Clair676, thank you so much for telling me about what you're going through. I often think I can't juggle these two things. It's too much sometimes.

 

It is too much, and it's totally unfair, but you know what?  You're doing it.  Every day is a success, every day is more healing.

 

I've been having terrible troubles with my hip, back and knee and even saw two physical therapists for them last month. They couldn't figure out how to help me and it's not typical fibro pain. I only recently made the possible connection to withdrawal.

 

Sounds like one to watch and see what happens as you continue w/d.

 

I haven't been on any meds for fibro specifically. I was offered Amitriptilene and Lyrica, but declined them due to the stories I've heard about withdrawal from those.
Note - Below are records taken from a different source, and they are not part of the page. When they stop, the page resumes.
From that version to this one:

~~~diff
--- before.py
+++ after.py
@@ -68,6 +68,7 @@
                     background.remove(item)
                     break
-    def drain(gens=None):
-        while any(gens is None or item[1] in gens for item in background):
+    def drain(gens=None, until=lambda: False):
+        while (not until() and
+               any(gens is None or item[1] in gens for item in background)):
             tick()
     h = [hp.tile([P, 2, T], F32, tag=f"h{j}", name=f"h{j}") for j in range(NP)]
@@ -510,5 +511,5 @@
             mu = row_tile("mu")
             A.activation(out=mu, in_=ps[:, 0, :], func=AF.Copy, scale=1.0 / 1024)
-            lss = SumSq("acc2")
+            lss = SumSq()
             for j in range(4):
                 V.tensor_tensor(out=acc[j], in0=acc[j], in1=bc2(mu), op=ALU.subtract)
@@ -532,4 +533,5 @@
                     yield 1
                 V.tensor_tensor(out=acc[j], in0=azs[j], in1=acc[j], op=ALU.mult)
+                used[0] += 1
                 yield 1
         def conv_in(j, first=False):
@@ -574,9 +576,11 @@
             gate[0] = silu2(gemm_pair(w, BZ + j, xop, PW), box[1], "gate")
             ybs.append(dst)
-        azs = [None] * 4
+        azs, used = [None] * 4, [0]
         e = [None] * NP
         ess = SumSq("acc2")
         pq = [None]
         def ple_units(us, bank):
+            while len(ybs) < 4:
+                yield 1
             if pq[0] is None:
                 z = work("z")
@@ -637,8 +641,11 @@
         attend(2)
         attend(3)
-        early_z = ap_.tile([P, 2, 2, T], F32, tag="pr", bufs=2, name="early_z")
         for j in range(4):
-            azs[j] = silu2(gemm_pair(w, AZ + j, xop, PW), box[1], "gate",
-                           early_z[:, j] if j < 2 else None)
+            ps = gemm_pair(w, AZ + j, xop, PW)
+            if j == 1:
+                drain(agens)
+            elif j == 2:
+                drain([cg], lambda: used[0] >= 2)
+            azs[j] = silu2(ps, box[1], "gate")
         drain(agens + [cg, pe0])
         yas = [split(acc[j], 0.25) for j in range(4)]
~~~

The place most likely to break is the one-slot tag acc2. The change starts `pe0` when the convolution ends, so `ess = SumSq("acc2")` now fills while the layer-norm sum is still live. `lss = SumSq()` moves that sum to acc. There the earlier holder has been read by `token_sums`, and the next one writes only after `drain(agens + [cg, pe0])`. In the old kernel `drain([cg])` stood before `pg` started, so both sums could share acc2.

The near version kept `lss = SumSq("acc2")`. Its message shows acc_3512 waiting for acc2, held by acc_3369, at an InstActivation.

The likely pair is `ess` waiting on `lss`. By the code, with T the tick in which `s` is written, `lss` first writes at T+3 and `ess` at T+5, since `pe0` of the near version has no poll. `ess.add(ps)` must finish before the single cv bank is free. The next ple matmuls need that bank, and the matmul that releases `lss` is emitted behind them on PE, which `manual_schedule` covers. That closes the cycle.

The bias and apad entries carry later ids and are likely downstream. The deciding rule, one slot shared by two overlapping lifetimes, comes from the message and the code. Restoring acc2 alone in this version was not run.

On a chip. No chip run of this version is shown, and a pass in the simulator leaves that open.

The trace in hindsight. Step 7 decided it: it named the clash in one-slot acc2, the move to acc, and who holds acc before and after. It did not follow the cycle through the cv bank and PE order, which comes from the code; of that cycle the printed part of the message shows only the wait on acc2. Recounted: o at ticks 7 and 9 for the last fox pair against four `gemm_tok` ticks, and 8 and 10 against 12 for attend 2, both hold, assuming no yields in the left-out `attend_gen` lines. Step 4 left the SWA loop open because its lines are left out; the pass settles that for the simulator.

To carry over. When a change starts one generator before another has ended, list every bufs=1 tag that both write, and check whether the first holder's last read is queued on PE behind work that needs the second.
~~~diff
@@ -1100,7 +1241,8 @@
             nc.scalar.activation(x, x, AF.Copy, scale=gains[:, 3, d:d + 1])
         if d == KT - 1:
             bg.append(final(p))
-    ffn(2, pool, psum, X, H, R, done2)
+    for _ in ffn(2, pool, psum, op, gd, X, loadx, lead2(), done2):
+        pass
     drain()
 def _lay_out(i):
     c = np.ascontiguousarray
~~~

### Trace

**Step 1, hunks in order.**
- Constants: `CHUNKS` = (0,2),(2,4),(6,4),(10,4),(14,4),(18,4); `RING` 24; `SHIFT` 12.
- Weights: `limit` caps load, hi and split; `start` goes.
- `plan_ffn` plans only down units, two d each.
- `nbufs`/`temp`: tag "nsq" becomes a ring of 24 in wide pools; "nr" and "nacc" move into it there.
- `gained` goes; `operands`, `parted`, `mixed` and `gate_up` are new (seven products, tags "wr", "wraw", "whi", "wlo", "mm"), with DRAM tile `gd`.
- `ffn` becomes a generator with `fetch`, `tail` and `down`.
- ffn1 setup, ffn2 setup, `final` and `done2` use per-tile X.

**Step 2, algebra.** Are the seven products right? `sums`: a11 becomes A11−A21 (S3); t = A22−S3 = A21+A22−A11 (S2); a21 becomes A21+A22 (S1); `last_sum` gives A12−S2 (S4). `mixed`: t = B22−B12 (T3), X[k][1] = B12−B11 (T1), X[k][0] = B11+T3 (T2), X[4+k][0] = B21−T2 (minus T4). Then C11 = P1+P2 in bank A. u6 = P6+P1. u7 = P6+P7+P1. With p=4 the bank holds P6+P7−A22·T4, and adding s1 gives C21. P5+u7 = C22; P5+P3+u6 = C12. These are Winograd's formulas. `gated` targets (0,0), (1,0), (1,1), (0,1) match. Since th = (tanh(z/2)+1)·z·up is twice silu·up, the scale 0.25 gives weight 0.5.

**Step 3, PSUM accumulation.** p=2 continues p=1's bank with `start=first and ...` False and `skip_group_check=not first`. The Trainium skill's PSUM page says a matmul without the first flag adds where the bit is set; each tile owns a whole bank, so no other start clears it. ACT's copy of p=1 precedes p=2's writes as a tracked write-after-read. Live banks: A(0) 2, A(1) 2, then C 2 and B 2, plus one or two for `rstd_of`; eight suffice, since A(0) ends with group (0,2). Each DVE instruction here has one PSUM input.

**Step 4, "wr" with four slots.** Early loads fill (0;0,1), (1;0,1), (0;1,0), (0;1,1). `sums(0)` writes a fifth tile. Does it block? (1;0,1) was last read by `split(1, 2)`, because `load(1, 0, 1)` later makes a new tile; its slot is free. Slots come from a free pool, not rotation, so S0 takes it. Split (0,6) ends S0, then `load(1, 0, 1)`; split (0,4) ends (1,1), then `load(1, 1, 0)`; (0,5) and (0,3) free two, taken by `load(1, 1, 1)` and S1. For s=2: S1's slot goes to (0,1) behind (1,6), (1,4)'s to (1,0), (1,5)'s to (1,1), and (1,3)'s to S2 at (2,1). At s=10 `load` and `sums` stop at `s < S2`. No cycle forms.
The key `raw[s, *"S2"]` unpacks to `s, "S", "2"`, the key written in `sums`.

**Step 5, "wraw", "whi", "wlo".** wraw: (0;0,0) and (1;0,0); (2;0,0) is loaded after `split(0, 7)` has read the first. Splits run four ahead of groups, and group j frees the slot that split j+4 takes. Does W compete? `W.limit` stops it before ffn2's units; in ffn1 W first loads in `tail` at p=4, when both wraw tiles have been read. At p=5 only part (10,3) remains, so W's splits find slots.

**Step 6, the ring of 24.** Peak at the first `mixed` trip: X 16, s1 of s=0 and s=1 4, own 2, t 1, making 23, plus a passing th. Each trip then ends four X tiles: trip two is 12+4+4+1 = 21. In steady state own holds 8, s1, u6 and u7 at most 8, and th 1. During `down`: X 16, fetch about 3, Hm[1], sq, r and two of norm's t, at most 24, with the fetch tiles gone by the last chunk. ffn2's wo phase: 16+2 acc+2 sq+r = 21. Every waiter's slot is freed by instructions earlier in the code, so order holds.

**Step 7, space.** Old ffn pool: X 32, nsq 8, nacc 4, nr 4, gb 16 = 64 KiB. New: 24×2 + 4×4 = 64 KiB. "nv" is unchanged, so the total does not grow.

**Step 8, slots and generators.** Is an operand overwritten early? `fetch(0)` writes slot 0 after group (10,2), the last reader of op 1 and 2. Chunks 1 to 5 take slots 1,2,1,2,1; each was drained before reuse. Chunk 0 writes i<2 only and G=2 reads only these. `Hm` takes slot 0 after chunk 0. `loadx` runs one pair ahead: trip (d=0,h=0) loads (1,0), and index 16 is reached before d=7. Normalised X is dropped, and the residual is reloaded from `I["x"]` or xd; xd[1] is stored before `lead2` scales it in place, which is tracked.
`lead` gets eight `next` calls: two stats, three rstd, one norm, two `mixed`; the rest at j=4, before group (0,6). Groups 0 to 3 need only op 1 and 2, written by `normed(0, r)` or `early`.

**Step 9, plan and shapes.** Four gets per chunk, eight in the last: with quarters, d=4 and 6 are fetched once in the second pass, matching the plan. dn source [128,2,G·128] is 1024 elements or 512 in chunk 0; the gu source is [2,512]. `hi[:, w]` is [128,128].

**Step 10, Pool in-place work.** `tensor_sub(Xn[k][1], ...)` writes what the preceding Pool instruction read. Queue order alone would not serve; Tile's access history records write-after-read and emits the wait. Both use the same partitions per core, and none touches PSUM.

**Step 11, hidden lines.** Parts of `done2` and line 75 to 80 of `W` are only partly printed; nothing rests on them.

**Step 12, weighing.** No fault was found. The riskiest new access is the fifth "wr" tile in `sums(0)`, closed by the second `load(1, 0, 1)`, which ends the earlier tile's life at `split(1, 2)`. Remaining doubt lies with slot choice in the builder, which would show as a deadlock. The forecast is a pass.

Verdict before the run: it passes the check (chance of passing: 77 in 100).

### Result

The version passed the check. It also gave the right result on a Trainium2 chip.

Even if they might help my pain, I really don't want to go through this kind of thing ever again. When I'm done, I'm done. No sense visiting hell twice!

 

Thank Colin and eljay. I was trying to do this alone, but I realize that having support is the only way to do this.

 

Don't start anything new now, for sure, unless there's some very good reason (intractable insomnia, unbearable pain).  I tried amitriptyline and it Did Not Like Me - but everyone is different.

 

And there are so many people here to help - yes, there are times when you just have to put your head down and muscle through it, but there's always someone to turn to here.  You can do it - you already have and you already are!